There is very little doubt in my mind that The Sopranos is the greatest TV show of all time. Every aspect of the show was absolutely perfect; the cast, the acting, the dialogue, the ever-evolving plots, the beautiful subtleties, the humour, the music, hell, even the violence was awesome. However, all of these wonderful qualities would have been in vain if it was not for the most crucial aspect of all – the characters.

The depth of the characters is what takes The Sopranos from being a good show to a truly great one. For six series Tony and his motley crew made us laugh and they made us cry, they horrified us and they intrigued us. From the mobsters to the mothers, the psychos to the shrinks, every person in Tony’s life brought another unique dynamic to the spectrum.

And whilst over the duration of the show our affections for these characters grew, it’s difficult to say that any would be particularly likeable people in real life. I mean Paulie may make you laugh, but would you really want him living next door to you?? I doubt it.

In amongst the murderers, thugs, drug dealers and crooks, I think there is one unassuming member of the Sopranos crew who was just as bad as this lot, and maybe even worse. Carmela.

Carmela Soprano, the matriarch of the Soprano family and apparently the long suffering wife of Tony. She may not have ever whacked anybody, beaten anyone’s head in with a golf club, or even threatened anyone for that matter, but in my eyes Carmela is just a guilty as the rest.

Most of Tony's crew might be thugs, killers and psychos, but at least they're honest to themselves about it. These men are what they are and they make no apologies for the life they lead.

Carmela has spent a lifetime turning a blind eye and looking the other way. She is fully aware of what Tony does and where the money that keeps her in the lifestyle she has grown accustomed to comes from. As a human being and as a devout Catholic she is fundamentally opposed to what Tony does, yet she is conflicted. Initially she is conflicted by her love of the material things like the cars, the houses, the jewellery; but more than all that, she is conflicted due to her love for her children. As a mother she wants to give her children the best life possible, Tony can give them that life, but it comes at a cost – Carmela’s own conscience.

She is painfully aware that her husband shags everything that walks. She knows deep down that all those old friends who have mysteriously gone missing over the years are not really in the witness relocation programme. She knows everything, yet she carries on for what she perceives to be the greater good.

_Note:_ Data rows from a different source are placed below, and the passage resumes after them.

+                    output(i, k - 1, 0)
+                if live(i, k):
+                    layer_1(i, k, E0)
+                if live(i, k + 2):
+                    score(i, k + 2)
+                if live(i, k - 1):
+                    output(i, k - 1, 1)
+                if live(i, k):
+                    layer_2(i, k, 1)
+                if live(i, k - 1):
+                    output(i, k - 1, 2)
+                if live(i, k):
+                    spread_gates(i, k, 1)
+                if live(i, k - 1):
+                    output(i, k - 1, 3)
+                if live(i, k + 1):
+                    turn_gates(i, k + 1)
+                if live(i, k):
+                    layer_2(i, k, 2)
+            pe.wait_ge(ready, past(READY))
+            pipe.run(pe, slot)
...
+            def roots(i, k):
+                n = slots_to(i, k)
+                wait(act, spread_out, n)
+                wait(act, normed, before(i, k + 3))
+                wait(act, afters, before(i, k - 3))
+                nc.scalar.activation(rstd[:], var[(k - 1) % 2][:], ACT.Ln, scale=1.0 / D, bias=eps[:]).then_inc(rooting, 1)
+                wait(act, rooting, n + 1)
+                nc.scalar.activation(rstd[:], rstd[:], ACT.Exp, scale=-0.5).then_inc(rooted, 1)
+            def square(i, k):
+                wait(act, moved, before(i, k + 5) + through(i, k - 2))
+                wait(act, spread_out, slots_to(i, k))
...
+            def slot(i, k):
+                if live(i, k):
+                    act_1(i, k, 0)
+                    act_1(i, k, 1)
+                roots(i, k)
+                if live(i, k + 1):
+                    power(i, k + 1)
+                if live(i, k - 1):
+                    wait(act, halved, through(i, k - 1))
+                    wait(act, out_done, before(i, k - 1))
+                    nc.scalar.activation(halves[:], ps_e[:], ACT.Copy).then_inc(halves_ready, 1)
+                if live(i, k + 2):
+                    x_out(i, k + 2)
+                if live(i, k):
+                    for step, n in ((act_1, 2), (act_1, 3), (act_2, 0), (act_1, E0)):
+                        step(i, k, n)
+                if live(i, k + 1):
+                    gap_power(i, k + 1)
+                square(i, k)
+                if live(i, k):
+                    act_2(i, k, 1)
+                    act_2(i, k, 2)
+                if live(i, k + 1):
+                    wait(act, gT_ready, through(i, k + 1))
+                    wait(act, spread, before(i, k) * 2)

Carmela has had more than her fair share of opportunities to turn her back on the life she has chosen and gain redemption, but she's always bottled it. In Series Three she takes a leaf out of Tony's book and visits a shrink of her own but is horrified when he lays it out straight for her. He implores her to take the children, leave the blood money behind and get out of the marriage immediately if she ever wants to be at peace with herself. Ultimately it is a warning she ignores. In final scene of the episode we find Carmela wrapped up in blanket upset and sobbing, she has made her decision and is now fully consigned to the mob-wife way of life. If ever a scene summed up one character it was this; Carmela conflicted and broken, literally trying burying her head away from it all.

Carmela is also not afraid to use her husband’s power. In Series Two, in an attempt to grease the wheels of Meadow's entry into a university of Carmela’s own preference, she shows how she is more than prepared to use Tony’s reputation in an attempt to gain a letter of recommendation from a neighbour’s powerful relative. Whilst the move does not sit comfortably, it highlights perfectly the contradiction in Carmela’s character and the depths she is willing to go to gain what she, and she alone, wants.

She’s also no mug. After seeing how the widows of Johnny Sac and Big Pussy struggle financially after their husbands have gone, she has the nous to take matters into her own hands. With Tony’s reluctance to open up the family finances, Carmela resorts to taking what she feels is rightfully hers from the Tony’s secret stash and invests it for a rainy day. She's even savvy enough to divide it up into small enough pieces so to avoid the attentions of the IRS.

Carmela doesn't really want to be part of the mob world yet is desperate for all perks that it provides. When working on the spec house she demonstrated how she longs to stand on her own two feet and prove that she can be a strong, independent woman, yet ultimately, whether she realises or not, she cannot do it without Tony’s money or his power. This dependence is ultimately why she is jealous towards her own daughter. Meadow is growing the woman that Carmela longs to be: independent, self-sufficient and confident.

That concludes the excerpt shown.